Certificate is not trusted in terminal but works in firefox

I have my own webdav server and just installed new certificate with command sudo certbot --apache now I can log in with firefox and all works but in terminal mount Webdav command gives me this output:

/sbin/mount.davfs: the server certificate is not trusted
issuer: Let's Encrypt, US
subject: noipDomain.ddns.net
identity: myDomain.uk
fingerprint: ***************************************
You only should accept this certificate, if you can
verify the fingerprint! The server might be faked
or there might be a man-in-the-middle-attack.
Accept certificate for this session? [y,N]

how can I accept certificate permanently to be able to use .sh script for mounting.

The davfs package should be able to use the systems root certificate store to verify the certificate chain.

However, it seems the questionnaire you should have seen when opening a thread in the #Help section is gone. Maybe you didn't get it in the first place, maybe you've deleted it. In any case, it's required for getting the best help possible. Please answer all the questions to the best of your knowledge:


Please fill out the fields below so we can help you better. Note: you must provide your domain name to get help. Domain names for issued certificates are all made public in Certificate Transparency logs (e.g. crt.sh | example.com), so withholding your domain name here does not increase secrecy, but only makes it harder for us to provide help.

My domain is:

I ran this command:

It produced this output:

My web server is (include version):

The operating system my web server runs on is (include version):

My hosting provider, if applicable, is:

I can login to a root shell on my machine (yes or no, or I don't know):

I'm using a control panel to manage my site (no, or provide the name and version of the control panel):

The version of my client is (e.g. output of certbot --version or certbot-auto --version if you're using Certbot):

My domain is:
fairlab.uk
I ran this command:
mount Webdav
It produced this output:
/sbin/mount.davfs: the server certificate is not trusted
issuer: Let's Encrypt, US
subject: noipDomain.ddns.net
identity: myDomain.uk
fingerprint: ***************************************
You only should accept this certificate, if you can
verify the fingerprint! The server might be faked
or there might be a man-in-the-middle-attack.
Accept certificate for this session? [y,N]
My web server is (include version):
Apache/2.4.29 (Ubuntu)
The operating system my web server runs on is (include version):
Ubuntu 20.04.2
My hosting provider, if applicable, is:

I can login to a root shell on my machine (yes or no, or I don't know):
yes
I'm using a control panel to manage my site (no, or provide the name and version of the control panel):
no
The version of my client is (e.g. output of certbot --version or certbot-auto --version if you're using Certbot):
certbot 0.27.0

(I should have added that earlier too:) And what's the operating system of your client host? I.e., the host on which you're trying to mount the WebDAV from?

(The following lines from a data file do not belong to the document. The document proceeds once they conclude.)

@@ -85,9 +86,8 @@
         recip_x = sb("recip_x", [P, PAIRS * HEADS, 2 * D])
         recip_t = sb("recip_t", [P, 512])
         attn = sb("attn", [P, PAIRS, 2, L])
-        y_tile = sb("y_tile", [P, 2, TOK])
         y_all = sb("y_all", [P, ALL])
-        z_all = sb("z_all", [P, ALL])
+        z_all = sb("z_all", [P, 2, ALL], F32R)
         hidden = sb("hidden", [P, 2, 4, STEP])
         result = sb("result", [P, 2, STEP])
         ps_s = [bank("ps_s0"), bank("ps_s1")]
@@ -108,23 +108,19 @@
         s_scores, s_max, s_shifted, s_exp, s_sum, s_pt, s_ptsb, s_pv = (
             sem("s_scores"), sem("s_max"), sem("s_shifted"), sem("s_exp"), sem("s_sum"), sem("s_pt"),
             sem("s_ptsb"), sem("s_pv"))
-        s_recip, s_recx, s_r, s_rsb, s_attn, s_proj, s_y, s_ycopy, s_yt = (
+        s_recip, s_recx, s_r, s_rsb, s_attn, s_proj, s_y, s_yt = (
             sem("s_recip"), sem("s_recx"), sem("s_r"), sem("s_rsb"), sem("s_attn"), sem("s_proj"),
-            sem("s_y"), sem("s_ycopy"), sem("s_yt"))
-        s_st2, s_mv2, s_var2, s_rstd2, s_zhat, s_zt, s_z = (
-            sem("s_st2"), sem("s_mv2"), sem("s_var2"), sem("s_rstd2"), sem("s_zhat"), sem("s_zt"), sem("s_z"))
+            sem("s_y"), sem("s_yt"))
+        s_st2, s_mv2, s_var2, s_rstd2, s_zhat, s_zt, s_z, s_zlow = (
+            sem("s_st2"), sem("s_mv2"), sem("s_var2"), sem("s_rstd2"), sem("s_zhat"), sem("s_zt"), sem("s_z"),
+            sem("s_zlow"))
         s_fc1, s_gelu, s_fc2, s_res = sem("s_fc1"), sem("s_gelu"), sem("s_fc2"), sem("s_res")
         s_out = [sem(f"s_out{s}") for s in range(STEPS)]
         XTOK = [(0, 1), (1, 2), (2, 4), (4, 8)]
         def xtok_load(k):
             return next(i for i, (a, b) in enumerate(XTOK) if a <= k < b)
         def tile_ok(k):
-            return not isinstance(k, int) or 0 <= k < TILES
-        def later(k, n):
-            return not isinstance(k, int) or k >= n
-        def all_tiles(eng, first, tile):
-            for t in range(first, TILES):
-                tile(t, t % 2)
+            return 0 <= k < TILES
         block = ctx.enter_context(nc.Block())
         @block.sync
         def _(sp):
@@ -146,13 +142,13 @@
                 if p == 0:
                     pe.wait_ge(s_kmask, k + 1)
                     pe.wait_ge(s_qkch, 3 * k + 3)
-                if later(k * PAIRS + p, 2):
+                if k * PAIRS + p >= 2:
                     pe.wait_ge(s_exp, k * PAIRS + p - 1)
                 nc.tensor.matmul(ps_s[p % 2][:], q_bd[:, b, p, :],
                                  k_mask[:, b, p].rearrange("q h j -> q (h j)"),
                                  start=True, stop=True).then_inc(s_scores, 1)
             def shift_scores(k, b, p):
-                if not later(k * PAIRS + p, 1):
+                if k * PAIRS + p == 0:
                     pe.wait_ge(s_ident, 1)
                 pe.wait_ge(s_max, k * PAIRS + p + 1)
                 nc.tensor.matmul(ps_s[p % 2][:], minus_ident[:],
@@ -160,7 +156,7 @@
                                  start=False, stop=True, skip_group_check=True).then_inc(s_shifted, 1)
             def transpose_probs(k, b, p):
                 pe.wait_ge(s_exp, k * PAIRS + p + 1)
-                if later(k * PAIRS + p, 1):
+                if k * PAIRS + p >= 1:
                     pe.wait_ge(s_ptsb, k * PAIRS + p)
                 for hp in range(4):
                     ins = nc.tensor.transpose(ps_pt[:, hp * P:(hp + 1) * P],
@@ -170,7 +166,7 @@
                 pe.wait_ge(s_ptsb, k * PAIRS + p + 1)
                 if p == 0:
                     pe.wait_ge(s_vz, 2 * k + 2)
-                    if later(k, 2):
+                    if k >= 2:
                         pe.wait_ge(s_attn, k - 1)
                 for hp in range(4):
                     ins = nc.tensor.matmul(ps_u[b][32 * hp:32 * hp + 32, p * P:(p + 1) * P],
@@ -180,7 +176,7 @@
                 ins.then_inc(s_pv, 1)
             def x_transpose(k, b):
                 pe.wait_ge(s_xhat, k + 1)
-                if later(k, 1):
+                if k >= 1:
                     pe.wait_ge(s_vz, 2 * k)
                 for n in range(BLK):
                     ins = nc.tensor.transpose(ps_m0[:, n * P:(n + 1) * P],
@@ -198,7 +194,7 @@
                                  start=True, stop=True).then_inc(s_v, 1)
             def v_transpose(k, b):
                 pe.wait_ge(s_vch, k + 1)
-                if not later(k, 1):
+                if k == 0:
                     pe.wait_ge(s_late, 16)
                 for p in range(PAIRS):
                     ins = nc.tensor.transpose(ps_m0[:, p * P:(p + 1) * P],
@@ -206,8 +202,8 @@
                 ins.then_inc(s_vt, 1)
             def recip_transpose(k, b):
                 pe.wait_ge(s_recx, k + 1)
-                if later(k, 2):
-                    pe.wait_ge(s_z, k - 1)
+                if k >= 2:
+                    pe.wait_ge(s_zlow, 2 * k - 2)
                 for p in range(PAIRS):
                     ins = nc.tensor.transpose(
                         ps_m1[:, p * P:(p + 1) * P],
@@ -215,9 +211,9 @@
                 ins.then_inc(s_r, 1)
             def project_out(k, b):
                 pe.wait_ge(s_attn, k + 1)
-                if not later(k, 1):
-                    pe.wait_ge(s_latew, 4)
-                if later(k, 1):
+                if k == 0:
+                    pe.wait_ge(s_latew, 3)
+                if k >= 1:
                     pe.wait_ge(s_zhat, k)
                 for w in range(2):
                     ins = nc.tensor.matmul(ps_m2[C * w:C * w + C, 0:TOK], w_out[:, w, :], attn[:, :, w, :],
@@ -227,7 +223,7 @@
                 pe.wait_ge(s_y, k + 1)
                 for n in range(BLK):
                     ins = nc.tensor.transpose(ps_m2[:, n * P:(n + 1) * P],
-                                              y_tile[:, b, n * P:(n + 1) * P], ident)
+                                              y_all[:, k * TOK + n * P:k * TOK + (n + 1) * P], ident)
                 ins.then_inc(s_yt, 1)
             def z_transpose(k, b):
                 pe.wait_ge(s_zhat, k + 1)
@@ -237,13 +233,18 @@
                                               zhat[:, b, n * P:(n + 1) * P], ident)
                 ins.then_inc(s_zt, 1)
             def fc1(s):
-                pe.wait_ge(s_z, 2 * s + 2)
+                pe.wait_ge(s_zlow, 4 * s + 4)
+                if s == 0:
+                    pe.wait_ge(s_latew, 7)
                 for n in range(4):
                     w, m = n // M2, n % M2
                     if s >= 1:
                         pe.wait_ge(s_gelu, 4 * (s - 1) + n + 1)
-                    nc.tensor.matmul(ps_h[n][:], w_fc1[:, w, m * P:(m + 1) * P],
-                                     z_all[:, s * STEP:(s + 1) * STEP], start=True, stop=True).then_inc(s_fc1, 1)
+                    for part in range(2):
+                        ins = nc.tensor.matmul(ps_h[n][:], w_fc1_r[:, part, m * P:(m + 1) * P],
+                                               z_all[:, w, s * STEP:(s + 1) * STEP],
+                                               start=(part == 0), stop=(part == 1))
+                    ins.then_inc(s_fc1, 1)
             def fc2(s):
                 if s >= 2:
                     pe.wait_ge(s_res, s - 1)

Also, I'm not getting your error?:

osiris@erazer ~ $ sudo mount -t davfs https://fairlabwebdav.ddns.net/ /mnt/tmp/
Please enter the username to authenticate with server
https://fairlabwebdav.ddns.net/ or hit enter for none.
  Username: test
Please enter the password to authenticate user test with server
https://fairlabwebdav.ddns.net/ or hit enter for none.
  Password:  
/sbin/mount.davfs: Mounting failed.
Could not authenticate to server: rejected Digest challenge
osiris@erazer ~ $ 

I think your client host doesn't have the correct certificate root store installed.

From the davfs2 README file:

  • davfs2 will use the CA-certificates of your system to verify the server certificate.
1 Like

The client is also Ubu20.04 just desktop, not server :). I am almost 100% sure that installing the root certificate on the client would help, it helped me once with my own signed certificate, I am just confused that firefox didn't complain. It would be awesome if you could point me out where to find the root certificate and which one should it be.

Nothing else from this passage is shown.